What to do: Copy out, word for word, the lines from the start of the data below through the line containing "g = pas * G", and no others.

Exercise data:
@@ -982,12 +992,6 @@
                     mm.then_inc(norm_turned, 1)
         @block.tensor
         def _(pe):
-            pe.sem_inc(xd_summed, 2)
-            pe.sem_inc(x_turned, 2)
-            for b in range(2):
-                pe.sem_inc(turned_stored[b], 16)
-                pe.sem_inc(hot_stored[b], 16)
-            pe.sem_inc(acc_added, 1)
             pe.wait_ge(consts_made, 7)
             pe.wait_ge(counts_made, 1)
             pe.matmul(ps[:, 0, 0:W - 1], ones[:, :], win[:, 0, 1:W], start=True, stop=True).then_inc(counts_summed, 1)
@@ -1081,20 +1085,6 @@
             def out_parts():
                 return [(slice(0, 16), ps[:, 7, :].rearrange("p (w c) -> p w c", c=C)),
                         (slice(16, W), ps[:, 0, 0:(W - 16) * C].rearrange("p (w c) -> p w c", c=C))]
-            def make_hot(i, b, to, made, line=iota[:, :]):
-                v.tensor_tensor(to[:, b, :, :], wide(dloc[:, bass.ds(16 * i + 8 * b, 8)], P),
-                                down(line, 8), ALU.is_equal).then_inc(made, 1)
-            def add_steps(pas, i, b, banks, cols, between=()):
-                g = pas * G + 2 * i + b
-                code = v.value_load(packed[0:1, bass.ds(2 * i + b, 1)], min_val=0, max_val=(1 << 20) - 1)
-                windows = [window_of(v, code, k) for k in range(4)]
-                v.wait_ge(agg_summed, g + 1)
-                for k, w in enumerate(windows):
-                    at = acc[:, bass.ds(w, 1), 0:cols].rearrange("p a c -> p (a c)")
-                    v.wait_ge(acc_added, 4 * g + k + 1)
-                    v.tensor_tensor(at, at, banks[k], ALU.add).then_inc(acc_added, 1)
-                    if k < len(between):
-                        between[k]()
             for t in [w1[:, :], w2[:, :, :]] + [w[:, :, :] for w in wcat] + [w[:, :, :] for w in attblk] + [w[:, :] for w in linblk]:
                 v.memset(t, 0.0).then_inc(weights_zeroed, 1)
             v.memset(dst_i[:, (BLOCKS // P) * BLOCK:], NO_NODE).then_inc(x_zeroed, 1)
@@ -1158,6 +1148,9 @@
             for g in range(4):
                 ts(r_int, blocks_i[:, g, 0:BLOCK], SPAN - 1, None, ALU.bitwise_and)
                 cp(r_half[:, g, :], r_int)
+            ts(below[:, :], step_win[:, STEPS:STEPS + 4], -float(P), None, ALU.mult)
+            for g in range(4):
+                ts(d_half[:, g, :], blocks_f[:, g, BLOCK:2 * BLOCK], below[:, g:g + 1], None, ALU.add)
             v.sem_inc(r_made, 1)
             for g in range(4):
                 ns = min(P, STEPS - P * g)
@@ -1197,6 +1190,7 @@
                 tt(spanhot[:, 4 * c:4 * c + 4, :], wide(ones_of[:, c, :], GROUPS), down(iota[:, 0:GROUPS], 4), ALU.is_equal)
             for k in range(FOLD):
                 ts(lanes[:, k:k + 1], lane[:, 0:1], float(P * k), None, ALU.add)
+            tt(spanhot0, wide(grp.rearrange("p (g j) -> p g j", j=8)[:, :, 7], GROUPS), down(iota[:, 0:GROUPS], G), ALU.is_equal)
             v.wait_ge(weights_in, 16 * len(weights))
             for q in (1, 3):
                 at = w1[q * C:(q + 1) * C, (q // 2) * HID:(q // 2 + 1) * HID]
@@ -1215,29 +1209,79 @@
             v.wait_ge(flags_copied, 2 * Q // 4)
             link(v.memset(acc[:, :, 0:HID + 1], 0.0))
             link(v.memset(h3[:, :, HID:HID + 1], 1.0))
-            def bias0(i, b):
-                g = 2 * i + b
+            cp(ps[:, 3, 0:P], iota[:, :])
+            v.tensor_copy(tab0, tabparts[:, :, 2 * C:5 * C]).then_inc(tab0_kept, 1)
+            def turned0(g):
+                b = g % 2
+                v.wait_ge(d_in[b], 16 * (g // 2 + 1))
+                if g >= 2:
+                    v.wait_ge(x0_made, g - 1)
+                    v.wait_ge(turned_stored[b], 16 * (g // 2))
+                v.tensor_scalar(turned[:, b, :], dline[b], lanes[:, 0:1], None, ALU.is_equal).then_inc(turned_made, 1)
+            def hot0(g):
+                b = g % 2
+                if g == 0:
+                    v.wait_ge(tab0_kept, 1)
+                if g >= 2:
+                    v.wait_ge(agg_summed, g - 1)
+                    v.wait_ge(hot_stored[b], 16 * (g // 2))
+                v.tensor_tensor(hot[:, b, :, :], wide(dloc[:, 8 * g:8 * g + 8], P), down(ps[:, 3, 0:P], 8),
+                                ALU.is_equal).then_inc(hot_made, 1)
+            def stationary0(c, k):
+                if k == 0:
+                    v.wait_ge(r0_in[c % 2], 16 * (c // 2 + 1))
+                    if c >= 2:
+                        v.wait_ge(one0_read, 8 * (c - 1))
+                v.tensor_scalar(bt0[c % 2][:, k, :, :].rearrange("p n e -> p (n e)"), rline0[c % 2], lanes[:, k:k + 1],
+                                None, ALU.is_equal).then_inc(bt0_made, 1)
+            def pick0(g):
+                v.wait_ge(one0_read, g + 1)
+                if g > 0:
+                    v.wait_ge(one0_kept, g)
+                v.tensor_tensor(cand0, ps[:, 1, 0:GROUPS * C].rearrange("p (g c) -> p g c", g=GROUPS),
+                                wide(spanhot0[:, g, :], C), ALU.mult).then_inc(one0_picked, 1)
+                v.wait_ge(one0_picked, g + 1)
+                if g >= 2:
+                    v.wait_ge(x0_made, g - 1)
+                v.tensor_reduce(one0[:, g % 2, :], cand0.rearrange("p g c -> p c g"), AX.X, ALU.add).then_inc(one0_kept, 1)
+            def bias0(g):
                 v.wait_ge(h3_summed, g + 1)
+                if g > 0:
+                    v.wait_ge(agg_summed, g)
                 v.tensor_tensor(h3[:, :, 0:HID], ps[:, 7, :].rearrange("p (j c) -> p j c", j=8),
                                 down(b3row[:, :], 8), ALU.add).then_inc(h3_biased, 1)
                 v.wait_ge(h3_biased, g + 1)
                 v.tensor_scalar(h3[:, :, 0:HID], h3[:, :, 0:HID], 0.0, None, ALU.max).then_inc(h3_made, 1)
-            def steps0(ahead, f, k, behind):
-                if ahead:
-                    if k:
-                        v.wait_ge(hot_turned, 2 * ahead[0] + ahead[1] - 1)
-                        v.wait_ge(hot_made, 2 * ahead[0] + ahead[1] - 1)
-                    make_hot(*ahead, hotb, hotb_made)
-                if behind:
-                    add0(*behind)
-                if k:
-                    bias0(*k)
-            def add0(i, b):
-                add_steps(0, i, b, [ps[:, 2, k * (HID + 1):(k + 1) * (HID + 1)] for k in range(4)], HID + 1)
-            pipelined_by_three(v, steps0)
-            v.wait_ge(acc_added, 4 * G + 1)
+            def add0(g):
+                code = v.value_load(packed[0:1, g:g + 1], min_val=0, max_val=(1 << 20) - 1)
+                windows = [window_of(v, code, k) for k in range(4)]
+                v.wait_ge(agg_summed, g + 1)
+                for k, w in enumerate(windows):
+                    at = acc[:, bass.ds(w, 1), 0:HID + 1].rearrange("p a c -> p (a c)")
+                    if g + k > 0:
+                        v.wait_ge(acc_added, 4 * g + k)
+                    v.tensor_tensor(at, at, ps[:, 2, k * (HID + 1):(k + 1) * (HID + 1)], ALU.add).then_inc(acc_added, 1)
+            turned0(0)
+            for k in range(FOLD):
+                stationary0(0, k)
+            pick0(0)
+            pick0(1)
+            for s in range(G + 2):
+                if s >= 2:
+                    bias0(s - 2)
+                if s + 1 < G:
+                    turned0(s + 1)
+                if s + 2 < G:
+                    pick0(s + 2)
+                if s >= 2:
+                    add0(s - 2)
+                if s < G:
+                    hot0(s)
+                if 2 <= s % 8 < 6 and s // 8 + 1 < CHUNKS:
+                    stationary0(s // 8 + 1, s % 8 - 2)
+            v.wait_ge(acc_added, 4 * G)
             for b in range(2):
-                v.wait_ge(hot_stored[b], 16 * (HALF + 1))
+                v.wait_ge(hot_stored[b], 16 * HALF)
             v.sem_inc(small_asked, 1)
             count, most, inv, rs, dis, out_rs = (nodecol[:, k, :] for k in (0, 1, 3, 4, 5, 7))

Response to this task:
@@ -982,12 +992,6 @@
                     mm.then_inc(norm_turned, 1)
         @block.tensor
         def _(pe):
-            pe.sem_inc(xd_summed, 2)
-            pe.sem_inc(x_turned, 2)
-            for b in range(2):
-                pe.sem_inc(turned_stored[b], 16)
-                pe.sem_inc(hot_stored[b], 16)
-            pe.sem_inc(acc_added, 1)
             pe.wait_ge(consts_made, 7)
             pe.wait_ge(counts_made, 1)
             pe.matmul(ps[:, 0, 0:W - 1], ones[:, :], win[:, 0, 1:W], start=True, stop=True).then_inc(counts_summed, 1)
@@ -1081,20 +1085,6 @@
             def out_parts():
                 return [(slice(0, 16), ps[:, 7, :].rearrange("p (w c) -> p w c", c=C)),
                         (slice(16, W), ps[:, 0, 0:(W - 16) * C].rearrange("p (w c) -> p w c", c=C))]
-            def make_hot(i, b, to, made, line=iota[:, :]):
-                v.tensor_tensor(to[:, b, :, :], wide(dloc[:, bass.ds(16 * i + 8 * b, 8)], P),
-                                down(line, 8), ALU.is_equal).then_inc(made, 1)
-            def add_steps(pas, i, b, banks, cols, between=()):
-                g = pas * G + 2 * i + b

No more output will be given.